Two breeds that I found that match most of those criteria are the Tibetan Spaniel (9-15 pounds), and the Cavalier King Charles Spaniel(11-18 pounds but I've seen some bigger). The Tibbie has a double coat but is still considered a moderate shedder as its coat is medium length most places. They shed less than most of the double coated shorter haired dogs.
The Cavalier has a single coat and is a mild shedder. Cavaliers are loyal and hang on every word, so are easy to train, but as well, they are velcro dogs and will seek out your lap all the time. There are also A LOT of health issues in the breed, so please be aware and find a good breeder if you decide on one.
Tibbie's are a little stubborn about training (especially coming when called), but are fairly easy to housetrain as they love to be neat, and like their routines. They are steadfast, curious, fearless dogs, and therefore fine with rambunctious kids. The kids, however, have to be careful as they do with any smaller dog. Tibetan Spaniels are a very healthy breed.
Both breeds tend to reserve their barking, but will bark at strangers.

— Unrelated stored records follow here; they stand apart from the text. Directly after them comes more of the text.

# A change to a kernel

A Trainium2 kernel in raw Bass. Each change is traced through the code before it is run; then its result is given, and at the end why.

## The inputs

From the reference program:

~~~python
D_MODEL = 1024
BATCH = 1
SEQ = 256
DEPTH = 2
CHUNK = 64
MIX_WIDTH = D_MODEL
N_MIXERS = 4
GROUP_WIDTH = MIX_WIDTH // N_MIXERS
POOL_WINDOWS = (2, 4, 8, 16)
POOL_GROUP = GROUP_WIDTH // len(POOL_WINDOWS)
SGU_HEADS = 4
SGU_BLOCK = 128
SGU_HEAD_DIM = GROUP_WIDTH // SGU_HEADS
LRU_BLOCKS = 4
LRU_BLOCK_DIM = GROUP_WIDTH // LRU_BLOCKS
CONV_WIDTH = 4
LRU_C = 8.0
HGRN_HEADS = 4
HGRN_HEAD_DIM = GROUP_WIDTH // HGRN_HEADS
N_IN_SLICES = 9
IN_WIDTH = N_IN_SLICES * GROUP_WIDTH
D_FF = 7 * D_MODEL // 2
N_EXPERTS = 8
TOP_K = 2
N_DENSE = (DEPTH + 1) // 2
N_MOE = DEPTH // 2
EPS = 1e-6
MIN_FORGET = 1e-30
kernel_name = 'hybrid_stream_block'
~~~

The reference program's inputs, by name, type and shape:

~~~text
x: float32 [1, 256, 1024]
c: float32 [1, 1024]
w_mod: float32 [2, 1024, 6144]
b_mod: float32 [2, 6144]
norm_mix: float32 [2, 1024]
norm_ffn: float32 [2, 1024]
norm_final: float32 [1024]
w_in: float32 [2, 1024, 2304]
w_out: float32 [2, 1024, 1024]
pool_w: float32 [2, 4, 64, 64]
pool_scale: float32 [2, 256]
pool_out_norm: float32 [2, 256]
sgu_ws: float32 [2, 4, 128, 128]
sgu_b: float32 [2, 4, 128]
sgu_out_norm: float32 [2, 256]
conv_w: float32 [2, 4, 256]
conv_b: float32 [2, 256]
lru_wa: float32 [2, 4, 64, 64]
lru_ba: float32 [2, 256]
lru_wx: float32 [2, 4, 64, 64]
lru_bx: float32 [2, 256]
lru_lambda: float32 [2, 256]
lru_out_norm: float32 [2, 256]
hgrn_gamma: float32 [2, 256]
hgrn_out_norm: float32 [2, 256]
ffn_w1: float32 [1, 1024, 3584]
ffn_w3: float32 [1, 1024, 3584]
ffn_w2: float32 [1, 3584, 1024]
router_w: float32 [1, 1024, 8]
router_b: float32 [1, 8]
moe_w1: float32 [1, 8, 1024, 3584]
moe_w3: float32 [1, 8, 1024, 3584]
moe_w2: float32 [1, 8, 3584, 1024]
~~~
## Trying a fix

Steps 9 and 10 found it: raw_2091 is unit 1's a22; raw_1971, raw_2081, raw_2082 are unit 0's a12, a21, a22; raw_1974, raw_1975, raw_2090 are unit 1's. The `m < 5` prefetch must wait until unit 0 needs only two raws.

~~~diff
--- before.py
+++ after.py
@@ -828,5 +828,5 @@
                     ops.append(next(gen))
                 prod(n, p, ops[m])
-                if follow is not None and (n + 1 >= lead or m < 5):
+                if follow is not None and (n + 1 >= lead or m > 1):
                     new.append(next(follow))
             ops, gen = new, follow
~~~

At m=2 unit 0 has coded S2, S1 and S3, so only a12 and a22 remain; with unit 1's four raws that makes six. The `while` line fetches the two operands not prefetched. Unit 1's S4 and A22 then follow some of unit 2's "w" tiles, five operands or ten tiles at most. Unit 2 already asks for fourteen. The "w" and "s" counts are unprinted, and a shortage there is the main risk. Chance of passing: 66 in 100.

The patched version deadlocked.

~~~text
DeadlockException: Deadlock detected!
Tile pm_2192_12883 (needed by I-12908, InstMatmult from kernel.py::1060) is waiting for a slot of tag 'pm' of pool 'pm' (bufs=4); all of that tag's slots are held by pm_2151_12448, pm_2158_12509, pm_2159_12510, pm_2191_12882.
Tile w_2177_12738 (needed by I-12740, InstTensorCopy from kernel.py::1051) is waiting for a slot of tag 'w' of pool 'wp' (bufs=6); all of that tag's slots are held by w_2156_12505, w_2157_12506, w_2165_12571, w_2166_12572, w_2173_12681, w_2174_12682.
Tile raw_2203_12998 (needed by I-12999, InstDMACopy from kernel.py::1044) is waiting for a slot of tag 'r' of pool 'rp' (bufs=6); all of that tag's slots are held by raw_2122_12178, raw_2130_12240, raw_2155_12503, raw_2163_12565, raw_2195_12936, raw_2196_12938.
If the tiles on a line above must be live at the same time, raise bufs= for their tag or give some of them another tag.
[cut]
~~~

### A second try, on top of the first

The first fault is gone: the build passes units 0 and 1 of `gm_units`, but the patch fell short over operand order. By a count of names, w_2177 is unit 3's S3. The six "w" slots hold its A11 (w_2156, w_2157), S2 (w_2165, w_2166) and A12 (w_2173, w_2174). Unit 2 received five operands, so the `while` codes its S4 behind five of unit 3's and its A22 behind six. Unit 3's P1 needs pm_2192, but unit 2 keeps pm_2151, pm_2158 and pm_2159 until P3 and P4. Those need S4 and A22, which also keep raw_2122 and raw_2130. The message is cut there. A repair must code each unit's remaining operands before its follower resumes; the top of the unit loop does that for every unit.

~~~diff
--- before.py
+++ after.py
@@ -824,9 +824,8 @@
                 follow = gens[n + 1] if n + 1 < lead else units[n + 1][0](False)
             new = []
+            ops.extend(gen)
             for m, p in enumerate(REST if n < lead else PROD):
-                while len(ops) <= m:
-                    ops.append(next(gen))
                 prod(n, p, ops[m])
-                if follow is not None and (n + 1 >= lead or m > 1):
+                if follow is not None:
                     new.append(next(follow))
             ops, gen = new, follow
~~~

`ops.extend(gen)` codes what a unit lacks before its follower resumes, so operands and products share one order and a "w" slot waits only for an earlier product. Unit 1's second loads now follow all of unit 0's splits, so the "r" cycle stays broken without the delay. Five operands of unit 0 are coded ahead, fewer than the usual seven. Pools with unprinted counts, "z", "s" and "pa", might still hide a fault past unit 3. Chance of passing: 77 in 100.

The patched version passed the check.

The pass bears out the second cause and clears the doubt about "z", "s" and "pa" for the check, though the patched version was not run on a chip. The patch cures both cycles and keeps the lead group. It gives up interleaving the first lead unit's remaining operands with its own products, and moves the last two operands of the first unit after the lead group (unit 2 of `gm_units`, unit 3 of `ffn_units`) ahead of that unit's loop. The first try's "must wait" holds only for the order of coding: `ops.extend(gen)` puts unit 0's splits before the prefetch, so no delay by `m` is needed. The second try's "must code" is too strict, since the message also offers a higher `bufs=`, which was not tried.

Both breeds are known to be mellow and laid back, and very friendly (a poorly bred Cavalier can be nervous though). Both breeds should be walked at least once daily to get their "zoomies" out, but will self exercise around the house as well. Both mine require a brushing behind their ears once a week to prevent mats. The rest of their body needs a brushing only occasionally. My Cavalier has more energy than my Tibbie/Cavalier mix. They're not great guarders. They watch and bark, with tails wagging the whole time, so they do not meet that requirement.
I have a Cavalier, and a Cavalier/Tibetan Spaniel mix, both not quite a year old, and they both meet their breed descriptions exactly. We have gone through many stages of puppyhood with very little destruction and housetraining was quite easy. I put effort in, and maybe I lucked out.
I agree with some of the above posts that you can find many older, already settled dogs, with this temperament, and it would be less of a gamble to find a rescue dog where the temperament is already known. I guess it depends on what is available where your aunt lives.